[[ Data to examine open ]]

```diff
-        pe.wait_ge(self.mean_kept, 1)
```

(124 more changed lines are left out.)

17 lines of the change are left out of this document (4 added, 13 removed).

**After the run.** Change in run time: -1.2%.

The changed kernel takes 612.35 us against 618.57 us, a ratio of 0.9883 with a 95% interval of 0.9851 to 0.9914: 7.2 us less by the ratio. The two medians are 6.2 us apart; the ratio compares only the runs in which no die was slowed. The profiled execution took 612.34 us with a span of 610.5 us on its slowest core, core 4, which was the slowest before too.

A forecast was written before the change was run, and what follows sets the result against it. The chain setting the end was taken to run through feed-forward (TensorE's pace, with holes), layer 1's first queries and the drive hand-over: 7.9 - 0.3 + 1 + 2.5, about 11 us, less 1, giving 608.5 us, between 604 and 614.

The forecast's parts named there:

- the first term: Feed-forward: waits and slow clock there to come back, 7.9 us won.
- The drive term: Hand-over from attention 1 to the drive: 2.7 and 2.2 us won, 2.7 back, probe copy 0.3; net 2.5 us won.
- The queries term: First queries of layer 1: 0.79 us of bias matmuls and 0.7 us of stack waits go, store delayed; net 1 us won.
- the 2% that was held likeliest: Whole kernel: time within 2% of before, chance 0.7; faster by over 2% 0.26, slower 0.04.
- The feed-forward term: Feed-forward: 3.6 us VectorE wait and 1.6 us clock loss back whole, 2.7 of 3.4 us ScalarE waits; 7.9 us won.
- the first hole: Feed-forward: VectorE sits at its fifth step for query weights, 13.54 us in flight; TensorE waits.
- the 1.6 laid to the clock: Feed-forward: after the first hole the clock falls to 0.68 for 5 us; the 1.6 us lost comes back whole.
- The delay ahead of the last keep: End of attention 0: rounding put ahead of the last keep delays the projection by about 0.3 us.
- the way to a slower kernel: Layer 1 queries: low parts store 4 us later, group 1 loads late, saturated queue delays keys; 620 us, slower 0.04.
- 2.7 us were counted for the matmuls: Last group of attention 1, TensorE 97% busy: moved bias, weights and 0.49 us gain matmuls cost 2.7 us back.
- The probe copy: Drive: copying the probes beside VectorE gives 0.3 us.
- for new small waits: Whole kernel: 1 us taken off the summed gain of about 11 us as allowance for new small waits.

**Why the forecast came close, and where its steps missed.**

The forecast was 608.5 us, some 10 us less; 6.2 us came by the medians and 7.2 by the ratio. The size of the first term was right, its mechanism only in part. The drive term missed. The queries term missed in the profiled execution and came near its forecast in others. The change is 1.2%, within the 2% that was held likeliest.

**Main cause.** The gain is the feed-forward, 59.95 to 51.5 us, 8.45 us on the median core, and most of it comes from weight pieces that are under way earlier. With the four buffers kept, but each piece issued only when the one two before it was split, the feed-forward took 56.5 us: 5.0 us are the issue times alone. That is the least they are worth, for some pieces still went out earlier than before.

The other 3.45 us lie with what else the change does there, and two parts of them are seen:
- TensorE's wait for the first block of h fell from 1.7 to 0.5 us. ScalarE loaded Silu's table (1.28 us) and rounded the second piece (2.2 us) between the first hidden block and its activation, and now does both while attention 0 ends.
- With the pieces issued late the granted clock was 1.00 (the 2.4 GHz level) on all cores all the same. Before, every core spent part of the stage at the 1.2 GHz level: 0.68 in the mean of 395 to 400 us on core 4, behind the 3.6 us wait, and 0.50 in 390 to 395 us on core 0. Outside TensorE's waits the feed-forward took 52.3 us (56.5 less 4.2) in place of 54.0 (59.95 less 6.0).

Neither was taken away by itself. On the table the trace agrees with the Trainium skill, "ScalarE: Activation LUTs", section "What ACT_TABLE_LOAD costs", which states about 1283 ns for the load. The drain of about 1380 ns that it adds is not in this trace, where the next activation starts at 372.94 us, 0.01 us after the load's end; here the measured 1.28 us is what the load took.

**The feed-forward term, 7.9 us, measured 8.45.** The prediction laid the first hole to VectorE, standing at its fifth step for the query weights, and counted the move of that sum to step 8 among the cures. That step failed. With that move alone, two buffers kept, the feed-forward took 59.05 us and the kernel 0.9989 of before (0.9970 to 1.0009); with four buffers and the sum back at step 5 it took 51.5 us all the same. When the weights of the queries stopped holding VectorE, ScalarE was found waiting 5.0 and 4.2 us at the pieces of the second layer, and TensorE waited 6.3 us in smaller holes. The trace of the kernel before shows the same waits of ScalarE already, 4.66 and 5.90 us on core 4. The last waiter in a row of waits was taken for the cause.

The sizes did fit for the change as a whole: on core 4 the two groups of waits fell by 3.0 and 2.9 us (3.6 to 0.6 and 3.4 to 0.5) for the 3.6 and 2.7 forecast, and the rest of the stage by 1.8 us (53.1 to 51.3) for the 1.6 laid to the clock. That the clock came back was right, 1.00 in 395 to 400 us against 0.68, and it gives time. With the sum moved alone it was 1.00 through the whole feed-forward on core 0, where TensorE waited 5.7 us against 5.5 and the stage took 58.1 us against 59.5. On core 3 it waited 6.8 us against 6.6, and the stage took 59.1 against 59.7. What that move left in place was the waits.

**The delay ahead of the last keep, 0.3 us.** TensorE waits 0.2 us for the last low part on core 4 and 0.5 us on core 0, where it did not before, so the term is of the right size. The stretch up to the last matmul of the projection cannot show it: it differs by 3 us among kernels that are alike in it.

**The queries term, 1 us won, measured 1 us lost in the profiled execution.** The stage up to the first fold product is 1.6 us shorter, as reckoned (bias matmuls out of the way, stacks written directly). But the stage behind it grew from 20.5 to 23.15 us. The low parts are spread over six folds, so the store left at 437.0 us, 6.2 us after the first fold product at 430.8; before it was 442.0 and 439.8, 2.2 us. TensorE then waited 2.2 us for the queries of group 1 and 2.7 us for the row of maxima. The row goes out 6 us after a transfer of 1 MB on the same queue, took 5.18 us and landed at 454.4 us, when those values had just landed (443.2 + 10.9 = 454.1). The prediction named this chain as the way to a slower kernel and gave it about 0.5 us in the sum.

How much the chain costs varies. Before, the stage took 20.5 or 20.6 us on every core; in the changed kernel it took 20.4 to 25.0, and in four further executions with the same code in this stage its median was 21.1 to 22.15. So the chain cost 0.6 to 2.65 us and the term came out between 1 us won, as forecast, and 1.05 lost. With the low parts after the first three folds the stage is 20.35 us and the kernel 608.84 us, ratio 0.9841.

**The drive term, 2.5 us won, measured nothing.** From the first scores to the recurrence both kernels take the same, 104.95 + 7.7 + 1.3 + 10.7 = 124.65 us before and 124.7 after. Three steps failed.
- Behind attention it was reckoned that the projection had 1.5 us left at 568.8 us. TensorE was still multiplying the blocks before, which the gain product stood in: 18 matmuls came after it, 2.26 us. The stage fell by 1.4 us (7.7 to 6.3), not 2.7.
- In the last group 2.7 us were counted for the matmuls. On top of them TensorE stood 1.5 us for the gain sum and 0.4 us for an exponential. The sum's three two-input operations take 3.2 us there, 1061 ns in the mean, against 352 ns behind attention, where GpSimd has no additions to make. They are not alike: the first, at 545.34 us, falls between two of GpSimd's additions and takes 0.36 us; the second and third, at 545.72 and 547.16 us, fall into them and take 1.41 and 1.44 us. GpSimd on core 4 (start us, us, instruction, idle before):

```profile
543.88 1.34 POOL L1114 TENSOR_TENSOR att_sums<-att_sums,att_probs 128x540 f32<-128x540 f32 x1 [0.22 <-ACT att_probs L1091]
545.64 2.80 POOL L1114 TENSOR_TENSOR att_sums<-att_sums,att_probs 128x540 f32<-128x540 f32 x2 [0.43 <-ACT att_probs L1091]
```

[[ Data to examine closed ]]

** Assigned task **
Which lines of the data hold the string "changed"? Return each of them.

** Completed task **
(124 more changed lines are left out.)
The changed kernel takes 612.35 us against 618.57 us, a ratio of 0.9883 with a 95% interval of 0.9851 to 0.9914: 7.2 us less by the ratio. The two medians are 6.2 us apart; the ratio compares only the runs in which no die was slowed. The profiled execution took 612.34 us with a span of 610.5 us on its slowest core, core 4, which was the slowest before too.
How much the chain costs varies. Before, the stage took 20.5 or 20.6 us on every core; in the changed kernel it took 20.4 to 25.0, and in four further executions with the same code in this stage its median was 21.1 to 22.15. So the chain cost 0.6 to 2.65 us and the term came out between 1 us won, as forecast, and 1.05 lost. With the low parts after the first three folds the stage is 20.35 us and the kernel 608.84 us, ratio 0.9841.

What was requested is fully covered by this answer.